# Work required
Below are entries; copy exactly the lines from the one with "5. Does the" through the one with "Scalar, after exp", both included, and leave out the rest.

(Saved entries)
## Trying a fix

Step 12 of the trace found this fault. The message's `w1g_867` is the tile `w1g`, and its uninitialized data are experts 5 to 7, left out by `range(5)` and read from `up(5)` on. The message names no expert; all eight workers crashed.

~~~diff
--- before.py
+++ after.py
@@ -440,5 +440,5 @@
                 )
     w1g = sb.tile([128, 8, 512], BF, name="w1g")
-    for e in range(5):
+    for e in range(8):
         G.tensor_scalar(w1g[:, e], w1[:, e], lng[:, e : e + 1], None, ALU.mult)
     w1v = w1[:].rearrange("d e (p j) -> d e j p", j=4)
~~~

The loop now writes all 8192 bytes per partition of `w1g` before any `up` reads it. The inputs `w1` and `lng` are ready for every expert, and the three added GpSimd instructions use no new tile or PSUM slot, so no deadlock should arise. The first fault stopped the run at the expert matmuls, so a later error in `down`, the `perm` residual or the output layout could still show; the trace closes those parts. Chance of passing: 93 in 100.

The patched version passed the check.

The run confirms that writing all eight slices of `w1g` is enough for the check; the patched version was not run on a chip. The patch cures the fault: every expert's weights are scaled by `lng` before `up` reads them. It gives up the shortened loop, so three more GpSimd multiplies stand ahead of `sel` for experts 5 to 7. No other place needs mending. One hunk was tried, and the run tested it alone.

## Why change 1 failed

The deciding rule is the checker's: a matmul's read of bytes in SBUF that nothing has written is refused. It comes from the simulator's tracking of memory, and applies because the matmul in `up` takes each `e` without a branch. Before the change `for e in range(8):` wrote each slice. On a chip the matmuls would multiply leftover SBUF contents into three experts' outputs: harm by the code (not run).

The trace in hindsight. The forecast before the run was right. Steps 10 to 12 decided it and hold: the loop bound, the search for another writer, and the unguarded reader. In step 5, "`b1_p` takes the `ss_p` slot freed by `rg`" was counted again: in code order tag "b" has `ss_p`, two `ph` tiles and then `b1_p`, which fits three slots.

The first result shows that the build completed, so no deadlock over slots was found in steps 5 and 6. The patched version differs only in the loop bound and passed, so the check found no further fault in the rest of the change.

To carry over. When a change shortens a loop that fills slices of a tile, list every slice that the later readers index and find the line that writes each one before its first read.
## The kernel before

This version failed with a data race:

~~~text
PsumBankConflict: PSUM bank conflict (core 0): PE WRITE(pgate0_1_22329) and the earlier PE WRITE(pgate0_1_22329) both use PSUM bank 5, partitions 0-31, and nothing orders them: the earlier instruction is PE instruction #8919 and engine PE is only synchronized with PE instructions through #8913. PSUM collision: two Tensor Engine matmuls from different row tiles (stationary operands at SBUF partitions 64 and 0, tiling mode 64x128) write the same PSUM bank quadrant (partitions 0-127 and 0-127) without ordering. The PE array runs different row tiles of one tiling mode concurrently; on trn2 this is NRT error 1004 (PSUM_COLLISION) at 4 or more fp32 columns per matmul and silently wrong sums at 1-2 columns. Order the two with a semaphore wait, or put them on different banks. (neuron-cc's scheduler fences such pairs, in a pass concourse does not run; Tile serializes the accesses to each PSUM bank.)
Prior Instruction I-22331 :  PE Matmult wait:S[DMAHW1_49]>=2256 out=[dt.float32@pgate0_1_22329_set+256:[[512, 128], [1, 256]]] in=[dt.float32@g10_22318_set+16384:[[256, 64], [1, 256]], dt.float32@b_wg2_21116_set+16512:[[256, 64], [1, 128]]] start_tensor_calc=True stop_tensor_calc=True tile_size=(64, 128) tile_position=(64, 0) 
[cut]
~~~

--

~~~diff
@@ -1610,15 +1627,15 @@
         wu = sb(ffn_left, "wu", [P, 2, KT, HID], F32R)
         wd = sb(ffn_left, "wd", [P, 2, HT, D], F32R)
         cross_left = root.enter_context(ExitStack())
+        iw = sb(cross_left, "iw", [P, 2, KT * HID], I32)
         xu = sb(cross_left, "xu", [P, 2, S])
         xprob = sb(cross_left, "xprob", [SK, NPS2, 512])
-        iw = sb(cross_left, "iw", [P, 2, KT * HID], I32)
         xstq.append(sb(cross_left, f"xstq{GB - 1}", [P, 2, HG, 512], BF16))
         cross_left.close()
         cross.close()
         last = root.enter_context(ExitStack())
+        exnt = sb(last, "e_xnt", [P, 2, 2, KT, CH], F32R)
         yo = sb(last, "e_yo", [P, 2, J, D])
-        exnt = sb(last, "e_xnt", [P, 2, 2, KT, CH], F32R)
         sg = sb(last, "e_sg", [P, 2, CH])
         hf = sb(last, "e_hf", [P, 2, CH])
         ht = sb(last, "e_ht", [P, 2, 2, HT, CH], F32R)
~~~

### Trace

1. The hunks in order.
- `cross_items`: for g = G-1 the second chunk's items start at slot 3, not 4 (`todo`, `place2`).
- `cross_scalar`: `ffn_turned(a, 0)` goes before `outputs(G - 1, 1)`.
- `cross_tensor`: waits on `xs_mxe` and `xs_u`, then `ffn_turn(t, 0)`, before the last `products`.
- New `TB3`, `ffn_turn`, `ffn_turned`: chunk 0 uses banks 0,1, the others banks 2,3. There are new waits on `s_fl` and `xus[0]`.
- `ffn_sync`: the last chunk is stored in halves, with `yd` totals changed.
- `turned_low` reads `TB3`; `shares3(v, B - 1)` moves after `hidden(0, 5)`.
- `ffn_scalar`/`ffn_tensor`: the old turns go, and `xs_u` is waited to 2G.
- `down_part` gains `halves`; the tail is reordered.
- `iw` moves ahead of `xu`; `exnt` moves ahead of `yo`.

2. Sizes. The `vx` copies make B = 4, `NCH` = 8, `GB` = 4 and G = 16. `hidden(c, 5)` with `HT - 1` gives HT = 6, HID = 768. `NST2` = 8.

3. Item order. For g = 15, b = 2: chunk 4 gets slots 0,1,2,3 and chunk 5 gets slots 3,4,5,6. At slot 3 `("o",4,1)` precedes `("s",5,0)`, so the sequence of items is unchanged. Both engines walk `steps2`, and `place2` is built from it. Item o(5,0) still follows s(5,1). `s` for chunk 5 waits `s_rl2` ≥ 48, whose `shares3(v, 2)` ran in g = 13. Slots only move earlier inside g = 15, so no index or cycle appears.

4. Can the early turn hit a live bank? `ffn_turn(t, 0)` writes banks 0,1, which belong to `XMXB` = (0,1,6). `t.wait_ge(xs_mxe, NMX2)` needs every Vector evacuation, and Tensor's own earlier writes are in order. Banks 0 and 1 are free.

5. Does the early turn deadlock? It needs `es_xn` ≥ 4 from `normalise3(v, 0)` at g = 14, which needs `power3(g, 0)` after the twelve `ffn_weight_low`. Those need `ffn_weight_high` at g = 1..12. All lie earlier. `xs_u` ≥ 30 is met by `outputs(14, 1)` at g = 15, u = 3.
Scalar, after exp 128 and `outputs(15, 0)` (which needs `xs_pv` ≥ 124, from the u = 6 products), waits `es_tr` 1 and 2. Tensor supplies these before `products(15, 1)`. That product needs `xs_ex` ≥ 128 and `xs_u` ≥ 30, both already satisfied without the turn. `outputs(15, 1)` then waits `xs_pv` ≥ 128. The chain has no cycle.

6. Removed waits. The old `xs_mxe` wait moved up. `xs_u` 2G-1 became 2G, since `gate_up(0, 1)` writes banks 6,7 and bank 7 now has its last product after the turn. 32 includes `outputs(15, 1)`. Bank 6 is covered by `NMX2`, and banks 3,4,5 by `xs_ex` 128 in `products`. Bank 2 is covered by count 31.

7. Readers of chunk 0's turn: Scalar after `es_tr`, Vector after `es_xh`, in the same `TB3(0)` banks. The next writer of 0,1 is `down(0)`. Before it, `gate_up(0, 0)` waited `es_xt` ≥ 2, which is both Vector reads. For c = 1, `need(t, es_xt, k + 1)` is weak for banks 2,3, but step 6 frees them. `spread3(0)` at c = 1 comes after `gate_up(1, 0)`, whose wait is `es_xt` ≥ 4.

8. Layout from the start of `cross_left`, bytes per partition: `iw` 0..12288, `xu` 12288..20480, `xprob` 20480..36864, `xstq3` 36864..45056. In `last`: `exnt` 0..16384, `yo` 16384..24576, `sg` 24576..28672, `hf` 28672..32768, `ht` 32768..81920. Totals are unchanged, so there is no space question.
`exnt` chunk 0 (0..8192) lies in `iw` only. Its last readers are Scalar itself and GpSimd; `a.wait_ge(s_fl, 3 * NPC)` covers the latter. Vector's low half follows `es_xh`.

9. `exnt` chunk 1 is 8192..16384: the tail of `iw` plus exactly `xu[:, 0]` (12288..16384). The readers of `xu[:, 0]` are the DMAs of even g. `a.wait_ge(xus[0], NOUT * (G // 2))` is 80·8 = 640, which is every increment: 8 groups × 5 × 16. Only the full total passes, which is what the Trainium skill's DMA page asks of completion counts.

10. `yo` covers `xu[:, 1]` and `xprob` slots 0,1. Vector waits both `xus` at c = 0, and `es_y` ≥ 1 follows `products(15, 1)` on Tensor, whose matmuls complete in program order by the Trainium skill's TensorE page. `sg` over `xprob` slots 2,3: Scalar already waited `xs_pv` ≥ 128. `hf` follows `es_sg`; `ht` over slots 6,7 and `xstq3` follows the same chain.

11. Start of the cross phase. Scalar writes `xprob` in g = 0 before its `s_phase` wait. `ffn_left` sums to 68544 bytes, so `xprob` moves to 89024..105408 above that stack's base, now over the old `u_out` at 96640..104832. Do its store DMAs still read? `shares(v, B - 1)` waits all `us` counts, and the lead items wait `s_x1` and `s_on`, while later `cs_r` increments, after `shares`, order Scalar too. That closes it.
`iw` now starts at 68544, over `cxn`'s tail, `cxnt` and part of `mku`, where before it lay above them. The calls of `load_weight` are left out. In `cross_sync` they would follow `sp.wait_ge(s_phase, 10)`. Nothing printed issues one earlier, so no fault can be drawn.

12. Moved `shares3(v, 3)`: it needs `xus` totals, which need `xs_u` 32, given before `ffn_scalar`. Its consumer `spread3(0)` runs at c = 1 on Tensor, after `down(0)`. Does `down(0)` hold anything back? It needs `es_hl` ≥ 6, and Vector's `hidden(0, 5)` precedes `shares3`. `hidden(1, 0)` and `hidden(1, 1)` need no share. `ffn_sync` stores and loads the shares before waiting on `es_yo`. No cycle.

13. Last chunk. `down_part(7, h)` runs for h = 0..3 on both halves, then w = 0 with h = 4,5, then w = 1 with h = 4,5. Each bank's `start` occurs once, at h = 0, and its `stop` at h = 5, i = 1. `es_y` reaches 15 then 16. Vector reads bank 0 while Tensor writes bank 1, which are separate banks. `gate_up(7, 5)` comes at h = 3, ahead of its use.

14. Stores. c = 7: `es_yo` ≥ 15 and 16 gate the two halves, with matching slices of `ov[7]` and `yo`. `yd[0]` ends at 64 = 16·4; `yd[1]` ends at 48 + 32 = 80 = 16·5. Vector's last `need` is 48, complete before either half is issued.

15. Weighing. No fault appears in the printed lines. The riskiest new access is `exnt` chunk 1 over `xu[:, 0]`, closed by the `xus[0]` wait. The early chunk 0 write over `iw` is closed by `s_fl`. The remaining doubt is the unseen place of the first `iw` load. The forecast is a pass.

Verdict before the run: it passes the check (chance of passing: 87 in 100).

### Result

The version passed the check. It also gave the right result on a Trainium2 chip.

# Output of the task
5. Does the early turn deadlock? It needs `es_xn` ≥ 4 from `normalise3(v, 0)` at g = 14, which needs `power3(g, 0)` after the twelve `ffn_weight_low`. Those need `ffn_weight_high` at g = 1..12. All lie earlier. `xs_u` ≥ 30 is met by `outputs(14, 1)` at g = 15, u = 3.
Scalar, after exp 128 and `outputs(15, 0)` (which needs `xs_pv` ≥ 124, from the u = 6 products), waits `es_tr` 1 and 2. Tensor supplies these before `products(15, 1)`. That product needs `xs_ex` ≥ 128 and `xs_u` ≥ 30, both already satisfied without the turn. `outputs(15, 1)` then waits `xs_pv` ≥ 128. The chain has no cycle.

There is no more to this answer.